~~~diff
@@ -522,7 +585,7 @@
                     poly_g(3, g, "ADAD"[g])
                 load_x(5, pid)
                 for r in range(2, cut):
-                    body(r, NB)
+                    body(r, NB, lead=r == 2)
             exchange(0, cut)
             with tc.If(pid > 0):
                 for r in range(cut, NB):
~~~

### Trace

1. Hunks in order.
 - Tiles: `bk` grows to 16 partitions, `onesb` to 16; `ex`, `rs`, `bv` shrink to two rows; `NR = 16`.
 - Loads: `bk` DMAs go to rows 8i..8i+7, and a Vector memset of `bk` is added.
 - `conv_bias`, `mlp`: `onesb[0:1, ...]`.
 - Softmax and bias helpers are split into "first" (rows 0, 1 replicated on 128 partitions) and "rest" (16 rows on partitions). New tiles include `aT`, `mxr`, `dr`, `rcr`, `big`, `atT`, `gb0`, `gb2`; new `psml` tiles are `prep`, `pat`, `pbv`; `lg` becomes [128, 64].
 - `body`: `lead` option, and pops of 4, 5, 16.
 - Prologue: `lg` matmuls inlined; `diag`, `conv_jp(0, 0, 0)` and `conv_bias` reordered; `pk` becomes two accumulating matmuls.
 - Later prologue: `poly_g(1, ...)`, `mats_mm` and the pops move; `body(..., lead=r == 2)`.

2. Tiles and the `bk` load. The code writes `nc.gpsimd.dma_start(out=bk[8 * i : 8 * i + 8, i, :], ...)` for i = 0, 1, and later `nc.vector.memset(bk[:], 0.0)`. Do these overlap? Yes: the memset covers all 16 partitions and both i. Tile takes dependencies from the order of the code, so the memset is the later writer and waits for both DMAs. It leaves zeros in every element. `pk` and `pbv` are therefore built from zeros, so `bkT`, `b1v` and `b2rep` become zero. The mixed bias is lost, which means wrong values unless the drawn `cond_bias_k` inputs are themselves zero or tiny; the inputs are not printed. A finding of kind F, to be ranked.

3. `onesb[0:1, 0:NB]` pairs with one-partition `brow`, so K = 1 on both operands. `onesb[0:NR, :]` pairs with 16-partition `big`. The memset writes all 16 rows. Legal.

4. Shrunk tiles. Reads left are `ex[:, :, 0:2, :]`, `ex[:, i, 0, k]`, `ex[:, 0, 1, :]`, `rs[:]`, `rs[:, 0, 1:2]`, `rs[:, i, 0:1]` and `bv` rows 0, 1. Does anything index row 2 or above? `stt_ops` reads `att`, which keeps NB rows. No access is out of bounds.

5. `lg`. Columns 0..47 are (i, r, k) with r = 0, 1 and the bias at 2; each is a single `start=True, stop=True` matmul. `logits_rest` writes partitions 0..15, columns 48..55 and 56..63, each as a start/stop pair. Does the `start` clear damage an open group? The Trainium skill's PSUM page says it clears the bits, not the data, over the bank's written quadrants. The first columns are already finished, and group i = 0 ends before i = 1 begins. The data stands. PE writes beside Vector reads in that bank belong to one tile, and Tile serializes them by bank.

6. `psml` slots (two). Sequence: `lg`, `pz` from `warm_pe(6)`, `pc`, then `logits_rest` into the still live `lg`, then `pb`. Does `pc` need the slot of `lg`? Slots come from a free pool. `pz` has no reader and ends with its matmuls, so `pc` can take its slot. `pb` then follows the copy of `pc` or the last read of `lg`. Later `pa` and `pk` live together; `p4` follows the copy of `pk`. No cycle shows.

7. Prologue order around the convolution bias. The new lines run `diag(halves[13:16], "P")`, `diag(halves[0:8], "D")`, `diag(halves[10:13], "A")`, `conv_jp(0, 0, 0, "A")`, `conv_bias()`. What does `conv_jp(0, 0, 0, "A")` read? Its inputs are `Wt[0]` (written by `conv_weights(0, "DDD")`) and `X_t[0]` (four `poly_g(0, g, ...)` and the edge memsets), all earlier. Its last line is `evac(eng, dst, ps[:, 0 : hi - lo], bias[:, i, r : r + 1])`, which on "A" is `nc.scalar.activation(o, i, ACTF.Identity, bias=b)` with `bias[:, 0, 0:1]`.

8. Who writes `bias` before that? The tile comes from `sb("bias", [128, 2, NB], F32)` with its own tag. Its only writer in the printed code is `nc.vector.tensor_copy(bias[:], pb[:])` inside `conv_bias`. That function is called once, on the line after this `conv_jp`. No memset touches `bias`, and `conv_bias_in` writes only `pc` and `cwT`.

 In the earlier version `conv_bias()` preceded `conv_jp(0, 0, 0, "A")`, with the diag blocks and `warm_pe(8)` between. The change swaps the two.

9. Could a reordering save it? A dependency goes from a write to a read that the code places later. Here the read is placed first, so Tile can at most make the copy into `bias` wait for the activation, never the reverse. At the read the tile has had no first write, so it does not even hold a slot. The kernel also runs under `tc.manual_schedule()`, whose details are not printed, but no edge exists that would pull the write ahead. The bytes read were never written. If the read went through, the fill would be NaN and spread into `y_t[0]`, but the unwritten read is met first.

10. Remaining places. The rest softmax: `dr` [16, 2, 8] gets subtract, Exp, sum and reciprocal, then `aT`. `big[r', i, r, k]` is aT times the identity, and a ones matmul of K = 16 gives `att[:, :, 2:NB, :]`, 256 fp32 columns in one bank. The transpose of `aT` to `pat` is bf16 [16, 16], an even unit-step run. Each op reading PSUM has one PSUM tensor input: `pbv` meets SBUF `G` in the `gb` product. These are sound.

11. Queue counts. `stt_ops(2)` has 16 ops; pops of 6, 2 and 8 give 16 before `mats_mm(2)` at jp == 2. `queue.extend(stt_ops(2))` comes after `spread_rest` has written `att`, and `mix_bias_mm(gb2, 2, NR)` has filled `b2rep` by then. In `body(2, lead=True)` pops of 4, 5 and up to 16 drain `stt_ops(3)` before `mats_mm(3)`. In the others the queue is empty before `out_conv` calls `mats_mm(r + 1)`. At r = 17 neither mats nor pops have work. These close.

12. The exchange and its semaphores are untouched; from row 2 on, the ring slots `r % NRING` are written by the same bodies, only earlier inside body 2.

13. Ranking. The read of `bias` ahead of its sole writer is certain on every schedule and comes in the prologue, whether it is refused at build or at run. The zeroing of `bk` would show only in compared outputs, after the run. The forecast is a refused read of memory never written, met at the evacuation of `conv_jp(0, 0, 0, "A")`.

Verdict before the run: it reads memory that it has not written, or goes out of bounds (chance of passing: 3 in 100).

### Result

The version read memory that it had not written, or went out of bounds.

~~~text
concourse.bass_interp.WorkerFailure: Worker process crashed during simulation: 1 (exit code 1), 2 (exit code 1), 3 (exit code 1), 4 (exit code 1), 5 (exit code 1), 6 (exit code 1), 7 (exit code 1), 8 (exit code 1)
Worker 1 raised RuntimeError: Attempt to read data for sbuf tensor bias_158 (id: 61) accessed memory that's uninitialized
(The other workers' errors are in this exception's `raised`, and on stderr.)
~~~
◇ ◇ ◇ ◇
_WHAT TO PRODUCE_
Transcribe, exactly as written, all lines of the entries above from the first to the one containing "16 rows. Legal.", and no more.

_SOLUTION TO THIS EXERCISE_
~~~diff
@@ -522,7 +585,7 @@
                     poly_g(3, g, "ADAD"[g])
                 load_x(5, pid)
                 for r in range(2, cut):
-                    body(r, NB)
+                    body(r, NB, lead=r == 2)
             exchange(0, cut)
             with tc.If(pid > 0):
                 for r in range(cut, NB):
~~~

### Trace

1. Hunks in order.
 - Tiles: `bk` grows to 16 partitions, `onesb` to 16; `ex`, `rs`, `bv` shrink to two rows; `NR = 16`.
 - Loads: `bk` DMAs go to rows 8i..8i+7, and a Vector memset of `bk` is added.
 - `conv_bias`, `mlp`: `onesb[0:1, ...]`.
 - Softmax and bias helpers are split into "first" (rows 0, 1 replicated on 128 partitions) and "rest" (16 rows on partitions). New tiles include `aT`, `mxr`, `dr`, `rcr`, `big`, `atT`, `gb0`, `gb2`; new `psml` tiles are `prep`, `pat`, `pbv`; `lg` becomes [128, 64].
 - `body`: `lead` option, and pops of 4, 5, 16.
 - Prologue: `lg` matmuls inlined; `diag`, `conv_jp(0, 0, 0)` and `conv_bias` reordered; `pk` becomes two accumulating matmuls.
 - Later prologue: `poly_g(1, ...)`, `mats_mm` and the pops move; `body(..., lead=r == 2)`.

2. Tiles and the `bk` load. The code writes `nc.gpsimd.dma_start(out=bk[8 * i : 8 * i + 8, i, :], ...)` for i = 0, 1, and later `nc.vector.memset(bk[:], 0.0)`. Do these overlap? Yes: the memset covers all 16 partitions and both i. Tile takes dependencies from the order of the code, so the memset is the later writer and waits for both DMAs. It leaves zeros in every element. `pk` and `pbv` are therefore built from zeros, so `bkT`, `b1v` and `b2rep` become zero. The mixed bias is lost, which means wrong values unless the drawn `cond_bias_k` inputs are themselves zero or tiny; the inputs are not printed. A finding of kind F, to be ranked.

3. `onesb[0:1, 0:NB]` pairs with one-partition `brow`, so K = 1 on both operands. `onesb[0:NR, :]` pairs with 16-partition `big`. The memset writes all 16 rows. Legal.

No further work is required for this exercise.